Q3 Revenues on Target; Tax Strategy Creates Earnings Beat

TowerJazz reported Q3 2017 revenues of $355 million versus last year’s $326 million, up 9% and $345 million in Q2 2017. This was the exact guidance. The company gave midpoint guidance of $358 million for revenue for Q4 2017, pointing to year over year revenue growth of 5%. This is $3 million higher than previous guidance for flat sequential revenues. This quarter TSEM’s revenues reflected organic growth, ex-TPSCo, and Maxim, of 20%, down from 26% growth in the June quarter. 

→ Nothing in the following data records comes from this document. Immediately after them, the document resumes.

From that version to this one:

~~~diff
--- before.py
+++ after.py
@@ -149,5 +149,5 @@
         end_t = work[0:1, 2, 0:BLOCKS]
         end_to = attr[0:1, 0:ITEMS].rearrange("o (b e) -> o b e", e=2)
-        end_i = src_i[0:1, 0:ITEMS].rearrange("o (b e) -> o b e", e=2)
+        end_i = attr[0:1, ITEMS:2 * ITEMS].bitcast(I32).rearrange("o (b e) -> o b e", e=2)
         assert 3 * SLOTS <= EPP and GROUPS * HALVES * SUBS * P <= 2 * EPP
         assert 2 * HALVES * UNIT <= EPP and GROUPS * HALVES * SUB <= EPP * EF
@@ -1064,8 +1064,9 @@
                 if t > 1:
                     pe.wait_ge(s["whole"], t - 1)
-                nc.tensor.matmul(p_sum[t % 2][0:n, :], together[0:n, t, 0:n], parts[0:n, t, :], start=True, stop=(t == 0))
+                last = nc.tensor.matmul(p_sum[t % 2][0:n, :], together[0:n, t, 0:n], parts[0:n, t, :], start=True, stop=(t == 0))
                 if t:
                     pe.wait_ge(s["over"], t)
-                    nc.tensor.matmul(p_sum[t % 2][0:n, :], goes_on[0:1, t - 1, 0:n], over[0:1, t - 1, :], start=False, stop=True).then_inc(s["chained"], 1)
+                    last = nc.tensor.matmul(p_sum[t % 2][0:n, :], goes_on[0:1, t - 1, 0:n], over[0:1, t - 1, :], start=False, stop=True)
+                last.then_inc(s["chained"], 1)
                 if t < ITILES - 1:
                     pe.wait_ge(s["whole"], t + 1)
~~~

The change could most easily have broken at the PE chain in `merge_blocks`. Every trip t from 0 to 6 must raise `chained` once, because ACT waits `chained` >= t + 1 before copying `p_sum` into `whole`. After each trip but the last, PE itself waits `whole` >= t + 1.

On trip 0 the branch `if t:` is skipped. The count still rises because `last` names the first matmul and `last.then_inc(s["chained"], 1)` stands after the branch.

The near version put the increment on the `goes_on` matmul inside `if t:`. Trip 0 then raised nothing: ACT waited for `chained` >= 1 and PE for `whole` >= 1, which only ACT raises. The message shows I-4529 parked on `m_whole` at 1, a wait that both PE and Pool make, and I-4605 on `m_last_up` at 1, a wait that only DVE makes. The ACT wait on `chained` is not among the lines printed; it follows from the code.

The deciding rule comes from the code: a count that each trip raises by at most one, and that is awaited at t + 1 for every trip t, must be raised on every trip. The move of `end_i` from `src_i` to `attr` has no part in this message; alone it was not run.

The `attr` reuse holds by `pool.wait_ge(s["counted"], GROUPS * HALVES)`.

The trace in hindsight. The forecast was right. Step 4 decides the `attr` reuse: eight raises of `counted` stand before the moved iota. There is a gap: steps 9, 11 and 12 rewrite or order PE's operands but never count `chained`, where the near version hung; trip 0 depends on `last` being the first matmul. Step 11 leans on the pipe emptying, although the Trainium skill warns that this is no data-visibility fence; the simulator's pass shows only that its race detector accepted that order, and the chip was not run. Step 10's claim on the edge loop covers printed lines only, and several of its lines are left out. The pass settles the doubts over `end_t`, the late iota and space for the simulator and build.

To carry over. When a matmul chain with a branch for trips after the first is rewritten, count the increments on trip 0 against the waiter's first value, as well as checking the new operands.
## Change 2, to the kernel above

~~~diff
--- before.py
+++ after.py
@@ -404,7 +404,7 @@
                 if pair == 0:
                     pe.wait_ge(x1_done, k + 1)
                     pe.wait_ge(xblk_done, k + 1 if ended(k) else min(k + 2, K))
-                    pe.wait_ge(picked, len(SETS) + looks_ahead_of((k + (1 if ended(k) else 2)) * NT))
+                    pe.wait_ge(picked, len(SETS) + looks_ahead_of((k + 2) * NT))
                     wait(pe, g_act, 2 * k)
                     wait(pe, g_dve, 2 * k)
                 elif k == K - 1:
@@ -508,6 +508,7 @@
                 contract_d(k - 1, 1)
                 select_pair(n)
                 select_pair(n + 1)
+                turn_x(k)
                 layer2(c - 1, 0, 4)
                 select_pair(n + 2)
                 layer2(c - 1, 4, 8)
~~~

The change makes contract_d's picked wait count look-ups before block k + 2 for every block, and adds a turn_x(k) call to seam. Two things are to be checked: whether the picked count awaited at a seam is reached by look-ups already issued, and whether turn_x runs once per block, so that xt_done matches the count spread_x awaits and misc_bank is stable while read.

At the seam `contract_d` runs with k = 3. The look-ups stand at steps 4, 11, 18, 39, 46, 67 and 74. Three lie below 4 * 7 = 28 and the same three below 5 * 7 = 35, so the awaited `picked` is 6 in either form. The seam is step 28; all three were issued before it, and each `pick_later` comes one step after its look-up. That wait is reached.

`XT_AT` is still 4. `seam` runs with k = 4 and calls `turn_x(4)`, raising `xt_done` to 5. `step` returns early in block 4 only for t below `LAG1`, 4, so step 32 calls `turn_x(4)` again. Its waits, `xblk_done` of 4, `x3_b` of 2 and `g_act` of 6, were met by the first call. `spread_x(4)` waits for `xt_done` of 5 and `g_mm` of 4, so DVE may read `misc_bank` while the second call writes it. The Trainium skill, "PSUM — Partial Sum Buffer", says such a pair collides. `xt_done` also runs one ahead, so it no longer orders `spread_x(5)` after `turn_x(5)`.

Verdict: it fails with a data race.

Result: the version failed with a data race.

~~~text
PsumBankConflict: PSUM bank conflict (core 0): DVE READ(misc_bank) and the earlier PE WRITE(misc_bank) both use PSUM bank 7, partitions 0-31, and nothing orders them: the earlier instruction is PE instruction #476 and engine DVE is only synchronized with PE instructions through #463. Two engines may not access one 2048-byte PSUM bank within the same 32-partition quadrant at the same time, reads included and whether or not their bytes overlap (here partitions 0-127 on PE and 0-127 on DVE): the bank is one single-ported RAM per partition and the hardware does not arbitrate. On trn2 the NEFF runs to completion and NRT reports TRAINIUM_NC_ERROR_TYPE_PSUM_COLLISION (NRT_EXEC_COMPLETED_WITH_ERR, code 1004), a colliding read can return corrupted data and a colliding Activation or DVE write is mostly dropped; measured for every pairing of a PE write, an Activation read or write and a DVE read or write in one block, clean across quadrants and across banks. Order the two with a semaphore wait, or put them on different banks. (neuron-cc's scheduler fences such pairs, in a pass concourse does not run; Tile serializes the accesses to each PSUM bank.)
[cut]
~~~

Gross margins had a setback in the quarter due to new royalties kicking in at TPSCo. Gross margin for the quarter was 25.1% versus 24.9% last year, and 26.4% in Q2 2017. Sequentially the additional $9.5 million in sales generated $1.9 million fewer gross margin dollars due to new royalty payments at TPSCo. TPSCo is now paying its owners, Panasonic and TowerJazz, royalties because it has hit a prespecified revenue level. Since TPSCo pays taxes in Japan, lowering profits there also lowers taxes paid. So by paying the parents a royalty, TowerJazz manages to make even more after tax money that if the profits were left in TPSCo. As a result despite gross margin and operating profits being hit, on a net income basis TowerJazz comes out ahead. We expect this strategy to continue in future quarters. 
While revenues grew 9%, operating income grew 13%, to 16% of sales. This was down from 43% growth in Q2 due to the new royalties. There was a tax reversal of $3 million in the quarter. For the first three months the company paid $4.7 million in taxes. In Q4 we expect the company to pay $500,000 in taxes continuing at the nine-month rate.

Fully diluted GAAP EPS was $0.54 versus $0.52 a year ago. Adjusted Non-GAAP EPS was $0.60 versus $0.51, up 7%. Adjusted EBITDA was $109 million versus $97 million a year ago. At yesterday’s closing price, this is an enterprise value to EBITDA run rate of 7.8 times.